Hi friends
I would like to talk about “Random Forest” and “Decision Tree.”
This post is purely for study purposes.
Let’s go!
I have watched several videos on this topic, many of them from Knime itself.
Recently, I watched a video by Scott Fischer, which was quite entertaining, by the way.
In Knime’s examples, there’s one related to diseases where age and body fat percentage are compared with heart disease.
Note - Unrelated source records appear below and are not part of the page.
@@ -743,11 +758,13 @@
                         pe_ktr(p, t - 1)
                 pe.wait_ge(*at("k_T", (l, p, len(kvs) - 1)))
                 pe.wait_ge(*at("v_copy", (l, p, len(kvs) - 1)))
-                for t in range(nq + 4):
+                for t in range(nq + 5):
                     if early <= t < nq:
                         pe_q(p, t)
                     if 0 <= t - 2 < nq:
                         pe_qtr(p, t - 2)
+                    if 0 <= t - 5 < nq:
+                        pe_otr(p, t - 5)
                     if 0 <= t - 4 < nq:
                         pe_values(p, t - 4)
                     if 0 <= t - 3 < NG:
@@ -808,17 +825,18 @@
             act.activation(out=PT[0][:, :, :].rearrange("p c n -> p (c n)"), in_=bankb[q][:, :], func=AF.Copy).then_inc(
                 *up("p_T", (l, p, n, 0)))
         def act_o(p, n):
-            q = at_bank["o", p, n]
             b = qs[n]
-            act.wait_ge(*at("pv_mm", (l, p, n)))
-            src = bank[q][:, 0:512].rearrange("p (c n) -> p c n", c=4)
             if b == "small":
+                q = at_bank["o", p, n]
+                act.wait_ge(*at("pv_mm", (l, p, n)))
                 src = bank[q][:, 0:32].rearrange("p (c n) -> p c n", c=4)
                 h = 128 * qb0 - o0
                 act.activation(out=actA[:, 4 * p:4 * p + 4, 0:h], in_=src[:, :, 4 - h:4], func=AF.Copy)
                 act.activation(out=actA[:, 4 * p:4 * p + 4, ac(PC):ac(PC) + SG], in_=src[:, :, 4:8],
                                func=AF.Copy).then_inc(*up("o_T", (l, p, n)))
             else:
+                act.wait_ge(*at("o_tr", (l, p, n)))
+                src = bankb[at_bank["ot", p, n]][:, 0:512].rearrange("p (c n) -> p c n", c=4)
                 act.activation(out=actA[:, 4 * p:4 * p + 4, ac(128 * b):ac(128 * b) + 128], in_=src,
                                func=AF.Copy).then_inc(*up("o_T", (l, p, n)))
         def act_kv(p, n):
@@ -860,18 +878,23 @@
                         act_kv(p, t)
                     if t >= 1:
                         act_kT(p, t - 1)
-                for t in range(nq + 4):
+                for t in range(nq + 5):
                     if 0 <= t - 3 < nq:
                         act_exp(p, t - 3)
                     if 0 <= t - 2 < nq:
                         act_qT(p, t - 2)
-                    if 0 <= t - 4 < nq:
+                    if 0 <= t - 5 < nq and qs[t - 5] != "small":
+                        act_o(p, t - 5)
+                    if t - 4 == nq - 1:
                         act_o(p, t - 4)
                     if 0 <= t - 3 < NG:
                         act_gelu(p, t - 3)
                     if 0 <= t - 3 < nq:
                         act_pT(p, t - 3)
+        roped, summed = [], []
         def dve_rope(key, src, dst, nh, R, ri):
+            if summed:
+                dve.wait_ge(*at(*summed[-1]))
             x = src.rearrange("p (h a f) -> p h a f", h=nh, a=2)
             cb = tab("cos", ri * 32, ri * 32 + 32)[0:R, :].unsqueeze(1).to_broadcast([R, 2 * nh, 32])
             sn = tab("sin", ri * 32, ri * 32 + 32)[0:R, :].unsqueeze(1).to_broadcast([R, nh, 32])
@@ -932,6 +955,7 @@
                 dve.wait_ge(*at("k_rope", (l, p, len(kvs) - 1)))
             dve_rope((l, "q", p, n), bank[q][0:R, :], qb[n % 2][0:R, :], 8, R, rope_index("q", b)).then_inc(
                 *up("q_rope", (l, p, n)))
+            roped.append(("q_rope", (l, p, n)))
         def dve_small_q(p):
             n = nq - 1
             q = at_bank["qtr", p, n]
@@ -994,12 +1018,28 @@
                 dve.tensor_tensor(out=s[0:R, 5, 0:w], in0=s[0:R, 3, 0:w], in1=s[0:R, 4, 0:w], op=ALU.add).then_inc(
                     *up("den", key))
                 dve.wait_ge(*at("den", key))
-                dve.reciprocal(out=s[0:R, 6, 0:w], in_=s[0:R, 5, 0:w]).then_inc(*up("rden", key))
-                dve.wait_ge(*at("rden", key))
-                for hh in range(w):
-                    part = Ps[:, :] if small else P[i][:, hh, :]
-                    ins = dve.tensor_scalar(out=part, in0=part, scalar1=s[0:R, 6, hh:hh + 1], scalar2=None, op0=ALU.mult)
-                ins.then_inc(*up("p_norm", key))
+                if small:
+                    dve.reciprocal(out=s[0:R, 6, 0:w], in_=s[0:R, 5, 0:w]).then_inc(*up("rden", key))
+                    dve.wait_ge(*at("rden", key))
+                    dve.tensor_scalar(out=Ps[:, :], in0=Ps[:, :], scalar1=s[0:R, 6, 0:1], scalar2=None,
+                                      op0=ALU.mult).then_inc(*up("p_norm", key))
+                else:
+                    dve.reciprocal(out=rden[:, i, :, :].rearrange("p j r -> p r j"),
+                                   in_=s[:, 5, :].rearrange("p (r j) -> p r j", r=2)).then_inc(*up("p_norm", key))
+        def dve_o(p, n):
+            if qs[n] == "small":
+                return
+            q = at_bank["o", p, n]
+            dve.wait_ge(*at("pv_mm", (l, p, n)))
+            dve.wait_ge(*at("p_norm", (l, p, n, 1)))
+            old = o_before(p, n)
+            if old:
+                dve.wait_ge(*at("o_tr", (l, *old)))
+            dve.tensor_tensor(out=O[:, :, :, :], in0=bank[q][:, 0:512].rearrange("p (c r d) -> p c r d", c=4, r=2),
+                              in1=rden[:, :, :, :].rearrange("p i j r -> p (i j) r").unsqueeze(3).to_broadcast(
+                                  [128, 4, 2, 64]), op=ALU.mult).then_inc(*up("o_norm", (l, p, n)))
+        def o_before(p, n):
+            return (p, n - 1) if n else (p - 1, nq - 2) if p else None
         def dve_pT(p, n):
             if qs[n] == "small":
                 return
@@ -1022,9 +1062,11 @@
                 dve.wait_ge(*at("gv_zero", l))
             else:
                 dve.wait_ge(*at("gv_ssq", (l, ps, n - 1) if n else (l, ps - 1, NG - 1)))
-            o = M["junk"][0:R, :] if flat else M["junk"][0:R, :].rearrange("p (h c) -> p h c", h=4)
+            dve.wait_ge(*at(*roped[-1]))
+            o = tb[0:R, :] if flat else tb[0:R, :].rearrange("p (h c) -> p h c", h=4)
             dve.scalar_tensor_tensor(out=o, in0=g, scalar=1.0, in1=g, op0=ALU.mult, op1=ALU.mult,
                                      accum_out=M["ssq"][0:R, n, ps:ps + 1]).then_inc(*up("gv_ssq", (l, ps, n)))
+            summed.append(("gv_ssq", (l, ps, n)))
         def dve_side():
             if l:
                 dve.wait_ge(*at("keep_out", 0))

In these examples, I noticed that several variables (columns) lead to two distinct outcomes.
For example:
Age + Body Fat + Family History + etc. + etc. = Heart Disease YES
Age + Body Fat + Family History + etc. + etc. = Heart Disease NO
But since we select a “target column,” could I simulate the calculated value of a mathematical formula?
For this reason, I thought of conducting a practical test related to my field of work.
This test is just a simple mathematical calculation that results in an expected value based on a mathematical formula for all columns.
Let’s look at an example:
I thought—if I create a mathematical calculation with a logical rule, only changing the values of quantity and unit price, but define a column as a string to categorize the obtained result—could I identify which columns are “YES” and which columns are “NO” without having a calculated column defining the result?
Analyzing the Table:
Data base 1
Check print 1: a table with a mathematical calculation.
- Column 10 represents the last step of the mathematical calculation.
- Column 11 is a string column that checks whether the value in column 6 (50%) is greater than zero.
- If greater than zero → YES
- Else → NO
Notice that the value in column 10 is always higher when there is 50% in the calculation.
With this, I started the Random Forest model, considering all columns.
Test 1 - All Columns
In this test, the predictor node correctly classified all cases.
Test 2 - Without Column %Mark
In this test, the predictor node also correctly classified all cases.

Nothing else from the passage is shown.